Как-то в начале 70-х годов мы со Щегловым очередной раз попытались подать статью в «Вопросы литературы».
Наше общение с журналом затруднялось двойным цензурным гнетом — официальным советским, ну это понятно, и пристрастно-личным, исходившим от завотделом теории Серго Виссарионовича Ломинадзе. Симпатичный дядька, отсидевший к тому же срок в сталинских лагерях (вместе с отцом-коммунистом), Серго, к сожалению, питал невольную преданность теоретическим идеям возвышенно философского покроя. В его статьях часто встречалось слово бытийственность. Что такое бытийственность, я не знаю, но предполагаю, что что-то вроде онтологичности. Онтологичность же вещь хотя и загадочная, но недавно получившая доступное народу рабочее определение. «Я, наконец, понял, — сказал мне М. Л. Гаспаров, — что значит онтологический. Онтологический значит: хо-ро-ший ». Гениальная простота этого толкования подкреплялась по-детски старательной четкостью гаспаровского выговора — преодолевающей заикание артикуляцией по слогам.
Неясно различая свои роли редактора и мыслителя (что типично для редакторов вообще, а для редакторов-бытийственников в особенности), Серго придирался к нашим структуралистским сочинениям с гораздо большей страстью, чем то диктовалось законами империи зла и размером его редакторской зарплаты. Но в этот раз он ограничился ретрансляцией цензурных установок.
Он потребовал снять большинство ссылок на Пастернака. Мы стали возражать, говоря, что Пастернак автор не запрещенный, то и дело фигурирующий в печати.
— Да, — ответил Серго, — и на это есть совершенно определенные правила. Вы можете цитировать Пастернака, когда вы пишете о Пастернаке, но не по любым другим вопросам. Для таких случаев имеются Маркс, Ленин, Горький и Белинский.
Наша тайная agenda, разумеется, состояла именно в ревизии официального пантеона — придании полуопальному имени Пастернака некого общеобязательного статуса, но, как оказалось, этот эзоповский маневр был уже предусмотрен инструкциями. Подобно Пушкину, пересекшему заветный Арпачай, мы все еще находились в пределах необъятной России.

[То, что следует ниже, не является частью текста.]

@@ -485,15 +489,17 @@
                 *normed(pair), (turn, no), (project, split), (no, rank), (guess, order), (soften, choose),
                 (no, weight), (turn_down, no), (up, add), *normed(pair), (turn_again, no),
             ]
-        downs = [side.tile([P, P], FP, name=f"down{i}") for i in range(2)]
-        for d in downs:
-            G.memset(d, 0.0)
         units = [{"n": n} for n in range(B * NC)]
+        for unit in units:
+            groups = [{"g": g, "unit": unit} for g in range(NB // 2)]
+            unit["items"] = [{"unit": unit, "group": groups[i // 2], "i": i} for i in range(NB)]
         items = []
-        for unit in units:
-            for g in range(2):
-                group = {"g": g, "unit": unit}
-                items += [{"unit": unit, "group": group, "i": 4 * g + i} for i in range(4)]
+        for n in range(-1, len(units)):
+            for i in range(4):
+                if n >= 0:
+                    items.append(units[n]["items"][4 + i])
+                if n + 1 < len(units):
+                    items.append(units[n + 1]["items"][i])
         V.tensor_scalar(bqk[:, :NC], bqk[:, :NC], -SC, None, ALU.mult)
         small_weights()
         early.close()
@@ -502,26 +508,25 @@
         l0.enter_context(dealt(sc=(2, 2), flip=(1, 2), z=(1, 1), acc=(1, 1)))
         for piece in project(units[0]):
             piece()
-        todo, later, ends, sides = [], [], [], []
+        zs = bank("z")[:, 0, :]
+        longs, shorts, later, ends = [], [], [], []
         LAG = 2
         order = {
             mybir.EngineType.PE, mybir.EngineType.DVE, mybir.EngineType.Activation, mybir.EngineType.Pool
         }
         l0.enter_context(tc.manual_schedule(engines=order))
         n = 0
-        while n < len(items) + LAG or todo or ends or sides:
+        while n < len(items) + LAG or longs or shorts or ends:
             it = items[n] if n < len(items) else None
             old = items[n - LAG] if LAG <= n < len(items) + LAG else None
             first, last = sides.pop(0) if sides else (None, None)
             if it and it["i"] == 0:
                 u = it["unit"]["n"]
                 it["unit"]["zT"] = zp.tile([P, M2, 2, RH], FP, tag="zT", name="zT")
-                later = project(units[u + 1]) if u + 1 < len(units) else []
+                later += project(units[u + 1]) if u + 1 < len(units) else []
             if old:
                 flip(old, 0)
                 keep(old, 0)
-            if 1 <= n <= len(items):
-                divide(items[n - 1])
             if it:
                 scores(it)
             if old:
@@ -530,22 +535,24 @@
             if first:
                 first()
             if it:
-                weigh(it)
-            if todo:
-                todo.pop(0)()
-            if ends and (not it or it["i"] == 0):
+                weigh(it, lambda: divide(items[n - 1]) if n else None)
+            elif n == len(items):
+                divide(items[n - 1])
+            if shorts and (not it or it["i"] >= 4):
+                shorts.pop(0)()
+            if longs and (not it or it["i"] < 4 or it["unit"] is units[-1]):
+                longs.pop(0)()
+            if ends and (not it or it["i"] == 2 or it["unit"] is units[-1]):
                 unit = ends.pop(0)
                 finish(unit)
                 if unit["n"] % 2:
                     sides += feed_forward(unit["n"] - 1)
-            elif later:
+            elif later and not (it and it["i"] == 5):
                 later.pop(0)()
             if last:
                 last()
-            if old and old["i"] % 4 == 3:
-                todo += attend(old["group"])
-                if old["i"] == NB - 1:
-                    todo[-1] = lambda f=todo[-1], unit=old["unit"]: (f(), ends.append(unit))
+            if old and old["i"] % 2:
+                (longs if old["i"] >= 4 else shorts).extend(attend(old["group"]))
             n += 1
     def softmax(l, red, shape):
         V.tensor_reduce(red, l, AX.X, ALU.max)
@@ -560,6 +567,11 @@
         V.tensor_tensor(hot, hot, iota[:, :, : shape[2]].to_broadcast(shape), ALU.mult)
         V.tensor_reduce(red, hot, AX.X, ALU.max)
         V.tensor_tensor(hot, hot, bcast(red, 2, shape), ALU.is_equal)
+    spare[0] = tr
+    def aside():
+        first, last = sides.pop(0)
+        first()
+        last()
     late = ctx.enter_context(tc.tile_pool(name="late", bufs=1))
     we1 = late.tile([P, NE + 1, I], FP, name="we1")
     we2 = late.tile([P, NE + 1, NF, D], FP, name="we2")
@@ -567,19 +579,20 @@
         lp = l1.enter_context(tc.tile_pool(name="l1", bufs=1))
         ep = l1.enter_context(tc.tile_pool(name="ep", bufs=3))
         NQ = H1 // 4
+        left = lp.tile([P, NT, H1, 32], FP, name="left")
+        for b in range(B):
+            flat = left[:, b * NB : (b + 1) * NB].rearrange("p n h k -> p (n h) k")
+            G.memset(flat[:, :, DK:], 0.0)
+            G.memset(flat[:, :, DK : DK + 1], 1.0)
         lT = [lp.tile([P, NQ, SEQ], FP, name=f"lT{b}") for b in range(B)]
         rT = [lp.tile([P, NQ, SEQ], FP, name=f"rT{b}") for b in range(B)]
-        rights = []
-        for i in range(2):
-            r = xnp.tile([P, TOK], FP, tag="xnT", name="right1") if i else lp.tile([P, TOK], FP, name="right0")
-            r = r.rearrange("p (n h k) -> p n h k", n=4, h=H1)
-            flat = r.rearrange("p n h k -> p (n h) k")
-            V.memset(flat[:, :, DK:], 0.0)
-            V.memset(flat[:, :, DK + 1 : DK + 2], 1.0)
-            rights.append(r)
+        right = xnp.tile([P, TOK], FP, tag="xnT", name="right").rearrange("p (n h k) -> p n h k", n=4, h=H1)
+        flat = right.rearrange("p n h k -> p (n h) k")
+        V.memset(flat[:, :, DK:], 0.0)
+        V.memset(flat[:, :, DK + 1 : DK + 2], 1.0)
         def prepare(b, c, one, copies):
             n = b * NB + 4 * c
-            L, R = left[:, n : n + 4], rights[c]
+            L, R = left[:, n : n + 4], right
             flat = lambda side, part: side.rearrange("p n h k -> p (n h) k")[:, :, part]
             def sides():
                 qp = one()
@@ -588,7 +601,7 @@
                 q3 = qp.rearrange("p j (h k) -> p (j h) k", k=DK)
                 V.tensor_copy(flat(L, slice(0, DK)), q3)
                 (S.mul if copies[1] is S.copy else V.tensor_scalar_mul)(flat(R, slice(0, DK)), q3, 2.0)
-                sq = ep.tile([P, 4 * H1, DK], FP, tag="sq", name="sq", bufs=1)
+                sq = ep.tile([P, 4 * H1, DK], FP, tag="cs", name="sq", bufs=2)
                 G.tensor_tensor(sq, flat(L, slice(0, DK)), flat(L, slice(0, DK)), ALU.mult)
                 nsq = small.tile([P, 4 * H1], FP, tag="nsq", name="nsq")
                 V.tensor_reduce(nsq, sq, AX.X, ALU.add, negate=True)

Этот эпизод вспомнился мне недавно на конференции по литературной теории в Йельском университете (март 2002 года). Там много говорилось о Бахтине — как по числу выступлений, так и по монологической продолжительности некоторых из них, далеко зашкаливавших за регламент. Один докладчик вообще никак не мог кончить, несмотря на настойчивые жесты и записки председателя. Наконец, он сказал: «Еще одно, последнее предложение», — но и после этого говорил долго, наглядно демонстрируя бахтинскую незавершаемость дискурса и пропасть, отделяющую предложение от высказывания. (Филологи, в том числе западные, вообще больше любят поговорить, чем что-либо определенное сказать. В начале симпозиума в соседнем помещении рабочие что-то долбили и сверлили, заглушая выступления. Но вот шум прекратился, и слышимость восстановилась, — к сожалению для очередного оратора. «They stopped drilling, but it’s still boring», — проговорил мой сосед нарочито громким шепотом[16].)
В связи с моим докладом дискутантка (Ирина Паперно) отметила, что я единственный открыто отказываю Бахтину в применимости. Я уточнил: Бахтин, на мой взгляд, нужен, когда речь идет о Бахтине, и — в умеренных дозах — когда речь идет о карнавале или Достоевском, но не в качестве авторитета по всем вопросам, в частности, поэзии. Любопытным образом, в докладе главной американской бахтинистки Кэрил Эмерсон упоминалась недавняя статья Серго Ломинадзе о неадекватности бахтинских анализов Достоевского, что позволило мне сослаться на историю с Пастернаком.
Так тридцать лет спустя мы с Серго оказались в одной компании — защитников многоголосия от тотального культа его некогда гонимого пророка, новых диссидентов, вдохновляющихся золотыми правилами советской цензуры.